Taking the entries below from the top, restate each line exactly and end with the line containing "L0_gnn_wv: float32 [4, 512, 512]".

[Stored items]
▬▬▬
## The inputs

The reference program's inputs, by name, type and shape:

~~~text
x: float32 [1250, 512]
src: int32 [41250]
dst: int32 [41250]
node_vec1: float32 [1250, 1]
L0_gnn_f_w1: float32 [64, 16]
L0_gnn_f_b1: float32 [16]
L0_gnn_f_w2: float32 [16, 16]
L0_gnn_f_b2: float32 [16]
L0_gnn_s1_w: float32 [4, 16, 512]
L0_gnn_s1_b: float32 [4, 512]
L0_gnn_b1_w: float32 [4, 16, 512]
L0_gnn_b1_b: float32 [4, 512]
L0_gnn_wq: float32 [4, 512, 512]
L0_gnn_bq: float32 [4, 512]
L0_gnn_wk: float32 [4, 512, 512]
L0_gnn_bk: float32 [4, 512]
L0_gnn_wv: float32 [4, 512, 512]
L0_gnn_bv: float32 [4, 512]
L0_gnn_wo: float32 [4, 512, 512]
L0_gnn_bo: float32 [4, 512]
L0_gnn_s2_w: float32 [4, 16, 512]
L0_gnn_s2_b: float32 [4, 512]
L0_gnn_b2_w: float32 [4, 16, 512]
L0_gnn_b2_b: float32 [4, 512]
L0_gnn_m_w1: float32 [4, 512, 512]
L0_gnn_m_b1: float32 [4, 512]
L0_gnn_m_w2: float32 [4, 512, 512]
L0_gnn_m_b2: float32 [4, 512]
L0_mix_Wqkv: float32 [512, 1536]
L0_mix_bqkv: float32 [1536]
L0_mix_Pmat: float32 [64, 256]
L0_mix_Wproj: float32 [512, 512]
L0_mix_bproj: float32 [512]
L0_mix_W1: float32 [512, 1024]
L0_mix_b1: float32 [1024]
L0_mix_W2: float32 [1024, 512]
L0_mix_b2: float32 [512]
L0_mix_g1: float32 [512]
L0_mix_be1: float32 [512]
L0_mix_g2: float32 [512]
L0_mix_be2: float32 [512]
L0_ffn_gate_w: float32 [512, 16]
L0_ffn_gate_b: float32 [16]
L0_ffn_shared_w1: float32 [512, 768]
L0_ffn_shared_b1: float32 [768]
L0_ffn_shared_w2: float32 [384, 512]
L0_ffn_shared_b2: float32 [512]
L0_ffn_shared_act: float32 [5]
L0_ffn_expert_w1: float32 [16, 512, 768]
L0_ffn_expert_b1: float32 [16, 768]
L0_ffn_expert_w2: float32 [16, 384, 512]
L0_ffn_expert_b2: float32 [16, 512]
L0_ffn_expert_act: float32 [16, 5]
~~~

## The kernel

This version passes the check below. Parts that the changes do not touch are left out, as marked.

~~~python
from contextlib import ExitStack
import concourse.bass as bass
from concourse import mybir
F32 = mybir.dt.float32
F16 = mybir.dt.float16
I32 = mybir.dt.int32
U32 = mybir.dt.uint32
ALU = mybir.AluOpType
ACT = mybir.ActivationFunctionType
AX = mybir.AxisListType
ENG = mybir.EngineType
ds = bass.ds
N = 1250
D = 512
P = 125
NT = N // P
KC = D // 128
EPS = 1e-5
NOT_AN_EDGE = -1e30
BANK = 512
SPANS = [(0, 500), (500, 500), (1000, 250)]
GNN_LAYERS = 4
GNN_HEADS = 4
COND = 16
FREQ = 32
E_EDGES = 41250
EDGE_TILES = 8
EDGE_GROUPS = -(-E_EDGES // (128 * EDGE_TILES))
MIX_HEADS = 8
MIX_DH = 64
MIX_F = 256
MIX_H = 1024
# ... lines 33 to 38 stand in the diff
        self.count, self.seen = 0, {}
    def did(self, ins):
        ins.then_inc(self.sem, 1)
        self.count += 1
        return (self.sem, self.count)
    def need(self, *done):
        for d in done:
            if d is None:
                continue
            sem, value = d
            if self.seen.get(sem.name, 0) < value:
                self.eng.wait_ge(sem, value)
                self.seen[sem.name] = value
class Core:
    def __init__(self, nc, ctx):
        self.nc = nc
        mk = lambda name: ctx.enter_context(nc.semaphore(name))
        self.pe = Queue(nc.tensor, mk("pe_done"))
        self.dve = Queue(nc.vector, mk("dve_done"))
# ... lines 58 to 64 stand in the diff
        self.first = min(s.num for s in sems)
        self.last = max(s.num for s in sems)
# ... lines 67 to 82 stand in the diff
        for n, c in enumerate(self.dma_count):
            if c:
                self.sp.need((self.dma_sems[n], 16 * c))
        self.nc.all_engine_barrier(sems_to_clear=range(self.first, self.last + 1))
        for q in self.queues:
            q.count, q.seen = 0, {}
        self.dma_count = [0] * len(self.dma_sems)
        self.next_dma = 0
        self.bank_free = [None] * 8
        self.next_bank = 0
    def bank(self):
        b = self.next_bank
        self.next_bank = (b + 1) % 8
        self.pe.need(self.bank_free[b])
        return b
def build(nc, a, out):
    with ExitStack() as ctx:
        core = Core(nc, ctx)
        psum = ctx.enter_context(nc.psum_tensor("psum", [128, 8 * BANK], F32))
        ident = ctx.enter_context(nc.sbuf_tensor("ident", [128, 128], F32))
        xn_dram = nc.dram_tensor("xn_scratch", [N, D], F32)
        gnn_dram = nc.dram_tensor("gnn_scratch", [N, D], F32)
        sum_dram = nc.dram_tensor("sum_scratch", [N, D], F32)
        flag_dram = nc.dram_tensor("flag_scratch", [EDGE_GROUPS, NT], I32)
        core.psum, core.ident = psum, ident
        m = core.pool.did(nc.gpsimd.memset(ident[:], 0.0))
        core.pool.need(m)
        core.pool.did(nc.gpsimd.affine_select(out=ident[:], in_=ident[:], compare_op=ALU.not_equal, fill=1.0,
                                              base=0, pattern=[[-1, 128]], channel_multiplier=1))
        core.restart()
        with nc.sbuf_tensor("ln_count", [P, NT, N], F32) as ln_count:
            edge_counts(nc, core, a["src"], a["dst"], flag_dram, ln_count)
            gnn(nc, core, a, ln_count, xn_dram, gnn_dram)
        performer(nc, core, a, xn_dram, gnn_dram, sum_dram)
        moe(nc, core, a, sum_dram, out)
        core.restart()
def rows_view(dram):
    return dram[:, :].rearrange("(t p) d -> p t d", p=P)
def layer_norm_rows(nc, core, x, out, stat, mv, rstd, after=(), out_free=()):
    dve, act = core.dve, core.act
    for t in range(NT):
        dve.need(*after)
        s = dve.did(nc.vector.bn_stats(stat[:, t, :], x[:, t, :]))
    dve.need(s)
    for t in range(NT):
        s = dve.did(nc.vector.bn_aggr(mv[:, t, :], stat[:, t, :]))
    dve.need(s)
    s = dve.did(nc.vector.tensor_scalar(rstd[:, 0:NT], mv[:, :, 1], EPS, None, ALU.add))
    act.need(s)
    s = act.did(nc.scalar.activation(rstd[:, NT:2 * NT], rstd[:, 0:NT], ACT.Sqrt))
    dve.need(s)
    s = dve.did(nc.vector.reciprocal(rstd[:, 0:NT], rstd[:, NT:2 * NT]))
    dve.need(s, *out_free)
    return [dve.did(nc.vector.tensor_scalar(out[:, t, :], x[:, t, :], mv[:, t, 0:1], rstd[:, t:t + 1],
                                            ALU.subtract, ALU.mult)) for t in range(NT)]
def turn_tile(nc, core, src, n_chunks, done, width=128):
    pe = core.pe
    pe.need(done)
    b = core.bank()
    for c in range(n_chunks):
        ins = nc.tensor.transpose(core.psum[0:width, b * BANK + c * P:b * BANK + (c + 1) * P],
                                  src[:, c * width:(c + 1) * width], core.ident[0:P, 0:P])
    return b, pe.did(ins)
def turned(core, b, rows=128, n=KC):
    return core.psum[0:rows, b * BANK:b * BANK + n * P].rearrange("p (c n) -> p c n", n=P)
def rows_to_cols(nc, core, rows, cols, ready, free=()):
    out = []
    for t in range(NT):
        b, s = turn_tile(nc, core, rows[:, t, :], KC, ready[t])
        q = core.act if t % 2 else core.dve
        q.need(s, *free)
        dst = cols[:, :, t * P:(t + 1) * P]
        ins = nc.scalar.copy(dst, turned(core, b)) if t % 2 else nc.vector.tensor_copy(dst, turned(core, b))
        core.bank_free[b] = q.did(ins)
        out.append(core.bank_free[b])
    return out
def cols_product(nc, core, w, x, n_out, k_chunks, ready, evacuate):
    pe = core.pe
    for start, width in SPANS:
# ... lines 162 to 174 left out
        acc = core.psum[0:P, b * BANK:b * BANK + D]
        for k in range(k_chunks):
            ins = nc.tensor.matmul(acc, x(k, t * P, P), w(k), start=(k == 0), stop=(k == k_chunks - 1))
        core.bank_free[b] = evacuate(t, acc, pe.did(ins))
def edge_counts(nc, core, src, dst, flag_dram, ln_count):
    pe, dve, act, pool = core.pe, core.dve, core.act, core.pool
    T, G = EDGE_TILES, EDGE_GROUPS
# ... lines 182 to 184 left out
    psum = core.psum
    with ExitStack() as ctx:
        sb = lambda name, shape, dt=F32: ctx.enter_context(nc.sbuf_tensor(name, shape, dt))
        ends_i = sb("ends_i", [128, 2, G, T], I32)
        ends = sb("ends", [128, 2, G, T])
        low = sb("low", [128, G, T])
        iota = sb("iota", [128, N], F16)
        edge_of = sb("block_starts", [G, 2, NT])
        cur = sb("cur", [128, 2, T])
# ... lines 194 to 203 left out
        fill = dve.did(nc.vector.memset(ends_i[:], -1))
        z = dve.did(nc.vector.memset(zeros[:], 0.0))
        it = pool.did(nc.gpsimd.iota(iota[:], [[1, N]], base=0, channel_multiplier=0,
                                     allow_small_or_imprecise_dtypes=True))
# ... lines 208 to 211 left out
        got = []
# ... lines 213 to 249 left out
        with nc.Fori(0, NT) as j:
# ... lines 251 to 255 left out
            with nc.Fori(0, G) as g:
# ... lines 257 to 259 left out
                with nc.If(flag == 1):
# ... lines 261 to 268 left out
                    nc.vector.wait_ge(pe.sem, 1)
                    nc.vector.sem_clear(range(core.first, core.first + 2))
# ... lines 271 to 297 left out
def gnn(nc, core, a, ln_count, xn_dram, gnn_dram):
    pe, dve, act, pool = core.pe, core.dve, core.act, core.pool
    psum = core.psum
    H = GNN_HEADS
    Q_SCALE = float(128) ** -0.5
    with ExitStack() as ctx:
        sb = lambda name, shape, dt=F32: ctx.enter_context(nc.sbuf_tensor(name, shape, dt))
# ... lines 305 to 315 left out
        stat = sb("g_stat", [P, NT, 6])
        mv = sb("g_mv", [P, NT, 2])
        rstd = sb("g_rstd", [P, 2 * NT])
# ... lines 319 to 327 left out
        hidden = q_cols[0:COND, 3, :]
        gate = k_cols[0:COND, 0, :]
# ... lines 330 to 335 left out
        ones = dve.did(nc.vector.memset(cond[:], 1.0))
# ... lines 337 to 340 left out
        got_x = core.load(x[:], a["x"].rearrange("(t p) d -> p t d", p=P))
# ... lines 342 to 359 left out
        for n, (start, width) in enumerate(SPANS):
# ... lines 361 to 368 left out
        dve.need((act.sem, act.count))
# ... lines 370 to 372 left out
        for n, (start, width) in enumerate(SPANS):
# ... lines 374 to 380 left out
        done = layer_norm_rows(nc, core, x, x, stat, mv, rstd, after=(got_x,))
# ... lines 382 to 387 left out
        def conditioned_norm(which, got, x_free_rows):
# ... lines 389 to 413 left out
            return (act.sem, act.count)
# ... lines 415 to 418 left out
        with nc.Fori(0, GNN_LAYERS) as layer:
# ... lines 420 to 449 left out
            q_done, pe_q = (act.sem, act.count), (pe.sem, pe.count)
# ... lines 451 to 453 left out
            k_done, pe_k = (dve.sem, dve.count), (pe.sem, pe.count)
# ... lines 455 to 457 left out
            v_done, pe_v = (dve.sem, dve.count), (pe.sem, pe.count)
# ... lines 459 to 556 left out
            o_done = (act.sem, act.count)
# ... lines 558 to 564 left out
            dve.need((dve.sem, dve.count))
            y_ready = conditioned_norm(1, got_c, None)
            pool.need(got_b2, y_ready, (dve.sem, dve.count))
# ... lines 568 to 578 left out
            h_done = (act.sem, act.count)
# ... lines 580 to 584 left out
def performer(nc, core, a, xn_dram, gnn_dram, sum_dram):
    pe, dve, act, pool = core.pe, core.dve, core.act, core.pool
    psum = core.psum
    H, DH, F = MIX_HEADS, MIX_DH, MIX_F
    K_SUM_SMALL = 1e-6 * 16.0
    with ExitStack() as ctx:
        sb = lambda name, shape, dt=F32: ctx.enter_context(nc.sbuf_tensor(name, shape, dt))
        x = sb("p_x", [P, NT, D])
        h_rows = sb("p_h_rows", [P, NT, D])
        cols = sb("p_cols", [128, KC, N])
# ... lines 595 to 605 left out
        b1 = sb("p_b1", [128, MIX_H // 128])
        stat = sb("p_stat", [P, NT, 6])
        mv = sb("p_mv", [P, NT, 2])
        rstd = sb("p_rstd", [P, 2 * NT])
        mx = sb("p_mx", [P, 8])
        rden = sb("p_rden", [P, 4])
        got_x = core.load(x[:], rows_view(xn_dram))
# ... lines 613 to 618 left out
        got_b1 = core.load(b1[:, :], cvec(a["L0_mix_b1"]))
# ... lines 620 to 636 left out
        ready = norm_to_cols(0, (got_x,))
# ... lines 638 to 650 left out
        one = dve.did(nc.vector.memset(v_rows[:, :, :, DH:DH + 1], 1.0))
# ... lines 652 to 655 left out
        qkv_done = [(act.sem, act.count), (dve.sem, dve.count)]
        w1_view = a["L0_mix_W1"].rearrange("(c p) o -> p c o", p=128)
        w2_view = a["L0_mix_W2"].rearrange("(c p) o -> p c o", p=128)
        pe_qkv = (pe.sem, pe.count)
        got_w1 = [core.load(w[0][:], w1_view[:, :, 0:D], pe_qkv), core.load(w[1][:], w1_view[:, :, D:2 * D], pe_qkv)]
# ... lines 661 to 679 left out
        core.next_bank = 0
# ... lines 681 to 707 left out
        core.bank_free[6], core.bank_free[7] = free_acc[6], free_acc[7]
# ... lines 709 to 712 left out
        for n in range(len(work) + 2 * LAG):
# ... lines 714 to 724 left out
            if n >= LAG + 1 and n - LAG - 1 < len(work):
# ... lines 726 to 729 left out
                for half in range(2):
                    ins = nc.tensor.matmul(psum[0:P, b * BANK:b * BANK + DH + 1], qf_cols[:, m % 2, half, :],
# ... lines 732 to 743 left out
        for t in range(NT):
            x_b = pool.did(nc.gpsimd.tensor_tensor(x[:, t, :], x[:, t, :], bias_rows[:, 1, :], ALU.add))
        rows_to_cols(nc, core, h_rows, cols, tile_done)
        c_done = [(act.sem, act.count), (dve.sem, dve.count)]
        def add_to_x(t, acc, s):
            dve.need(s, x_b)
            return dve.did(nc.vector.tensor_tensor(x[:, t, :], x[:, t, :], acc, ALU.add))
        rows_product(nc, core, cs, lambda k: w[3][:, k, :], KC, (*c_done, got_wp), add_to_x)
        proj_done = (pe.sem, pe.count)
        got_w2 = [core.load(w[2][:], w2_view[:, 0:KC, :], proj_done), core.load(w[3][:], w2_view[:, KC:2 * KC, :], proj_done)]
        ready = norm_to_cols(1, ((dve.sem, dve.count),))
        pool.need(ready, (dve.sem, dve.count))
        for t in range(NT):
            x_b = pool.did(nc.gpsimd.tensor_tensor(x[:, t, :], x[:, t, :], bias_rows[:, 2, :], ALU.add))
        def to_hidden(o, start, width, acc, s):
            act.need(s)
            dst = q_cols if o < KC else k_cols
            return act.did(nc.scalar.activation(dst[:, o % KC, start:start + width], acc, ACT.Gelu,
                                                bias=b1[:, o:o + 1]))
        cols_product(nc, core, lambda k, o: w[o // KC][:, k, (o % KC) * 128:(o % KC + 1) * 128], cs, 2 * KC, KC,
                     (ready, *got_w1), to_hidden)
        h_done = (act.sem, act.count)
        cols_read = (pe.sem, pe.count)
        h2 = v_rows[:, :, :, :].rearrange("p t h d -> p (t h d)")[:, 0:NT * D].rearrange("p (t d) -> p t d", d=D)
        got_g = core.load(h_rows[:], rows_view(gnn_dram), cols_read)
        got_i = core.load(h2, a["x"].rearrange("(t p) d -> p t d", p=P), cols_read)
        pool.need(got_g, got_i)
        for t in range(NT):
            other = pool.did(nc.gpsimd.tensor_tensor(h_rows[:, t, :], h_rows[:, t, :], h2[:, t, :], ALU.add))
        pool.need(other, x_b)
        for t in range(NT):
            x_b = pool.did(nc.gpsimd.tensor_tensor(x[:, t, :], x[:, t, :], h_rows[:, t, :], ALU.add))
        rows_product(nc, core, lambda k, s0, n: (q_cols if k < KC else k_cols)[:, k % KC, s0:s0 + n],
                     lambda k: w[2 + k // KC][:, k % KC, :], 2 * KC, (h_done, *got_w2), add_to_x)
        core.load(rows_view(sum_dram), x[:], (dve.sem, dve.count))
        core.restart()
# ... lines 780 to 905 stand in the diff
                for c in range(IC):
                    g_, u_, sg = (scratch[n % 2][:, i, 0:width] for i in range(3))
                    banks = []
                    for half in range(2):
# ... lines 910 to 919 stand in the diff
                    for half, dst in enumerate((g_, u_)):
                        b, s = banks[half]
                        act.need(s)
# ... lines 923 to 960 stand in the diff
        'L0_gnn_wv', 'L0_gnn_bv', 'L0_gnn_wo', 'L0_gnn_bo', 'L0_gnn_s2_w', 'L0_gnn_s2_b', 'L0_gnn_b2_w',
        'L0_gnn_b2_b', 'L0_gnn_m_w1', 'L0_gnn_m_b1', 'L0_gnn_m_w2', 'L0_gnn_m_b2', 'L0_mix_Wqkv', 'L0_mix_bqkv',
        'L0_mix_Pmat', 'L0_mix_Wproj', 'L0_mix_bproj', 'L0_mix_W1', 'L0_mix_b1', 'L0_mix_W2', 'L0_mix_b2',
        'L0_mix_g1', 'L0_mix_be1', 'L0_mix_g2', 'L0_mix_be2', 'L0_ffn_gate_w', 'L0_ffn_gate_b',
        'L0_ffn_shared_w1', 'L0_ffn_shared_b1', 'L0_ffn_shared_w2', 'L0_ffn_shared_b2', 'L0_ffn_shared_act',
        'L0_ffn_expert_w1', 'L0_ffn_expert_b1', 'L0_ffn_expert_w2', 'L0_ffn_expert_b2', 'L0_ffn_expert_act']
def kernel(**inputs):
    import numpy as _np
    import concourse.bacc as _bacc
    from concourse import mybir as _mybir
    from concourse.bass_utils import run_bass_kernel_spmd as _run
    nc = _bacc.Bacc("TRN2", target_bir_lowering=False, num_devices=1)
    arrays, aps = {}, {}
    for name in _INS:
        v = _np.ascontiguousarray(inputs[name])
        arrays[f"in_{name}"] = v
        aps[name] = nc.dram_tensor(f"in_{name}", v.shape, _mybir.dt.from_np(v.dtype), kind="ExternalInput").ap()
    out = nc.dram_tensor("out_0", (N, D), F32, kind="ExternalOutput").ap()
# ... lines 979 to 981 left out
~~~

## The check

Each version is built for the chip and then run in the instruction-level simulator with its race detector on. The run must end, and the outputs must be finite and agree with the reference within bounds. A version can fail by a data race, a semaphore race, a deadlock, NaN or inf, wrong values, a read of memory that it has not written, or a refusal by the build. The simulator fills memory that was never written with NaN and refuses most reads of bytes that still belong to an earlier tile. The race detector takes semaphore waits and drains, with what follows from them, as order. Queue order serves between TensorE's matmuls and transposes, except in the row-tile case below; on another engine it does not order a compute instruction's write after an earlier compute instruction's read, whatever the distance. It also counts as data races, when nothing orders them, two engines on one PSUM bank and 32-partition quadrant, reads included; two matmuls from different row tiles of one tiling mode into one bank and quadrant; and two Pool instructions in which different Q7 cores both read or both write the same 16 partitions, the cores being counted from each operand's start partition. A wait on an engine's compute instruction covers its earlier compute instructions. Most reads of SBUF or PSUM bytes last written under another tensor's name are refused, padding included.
▬▬▬
### Output below
## The inputs

The reference program's inputs, by name, type and shape:

~~~text
x: float32 [1250, 512]
src: int32 [41250]
dst: int32 [41250]
node_vec1: float32 [1250, 1]
L0_gnn_f_w1: float32 [64, 16]
L0_gnn_f_b1: float32 [16]
L0_gnn_f_w2: float32 [16, 16]
L0_gnn_f_b2: float32 [16]
L0_gnn_s1_w: float32 [4, 16, 512]
L0_gnn_s1_b: float32 [4, 512]
L0_gnn_b1_w: float32 [4, 16, 512]
L0_gnn_b1_b: float32 [4, 512]
L0_gnn_wq: float32 [4, 512, 512]
L0_gnn_bq: float32 [4, 512]
L0_gnn_wk: float32 [4, 512, 512]
L0_gnn_bk: float32 [4, 512]
L0_gnn_wv: float32 [4, 512, 512]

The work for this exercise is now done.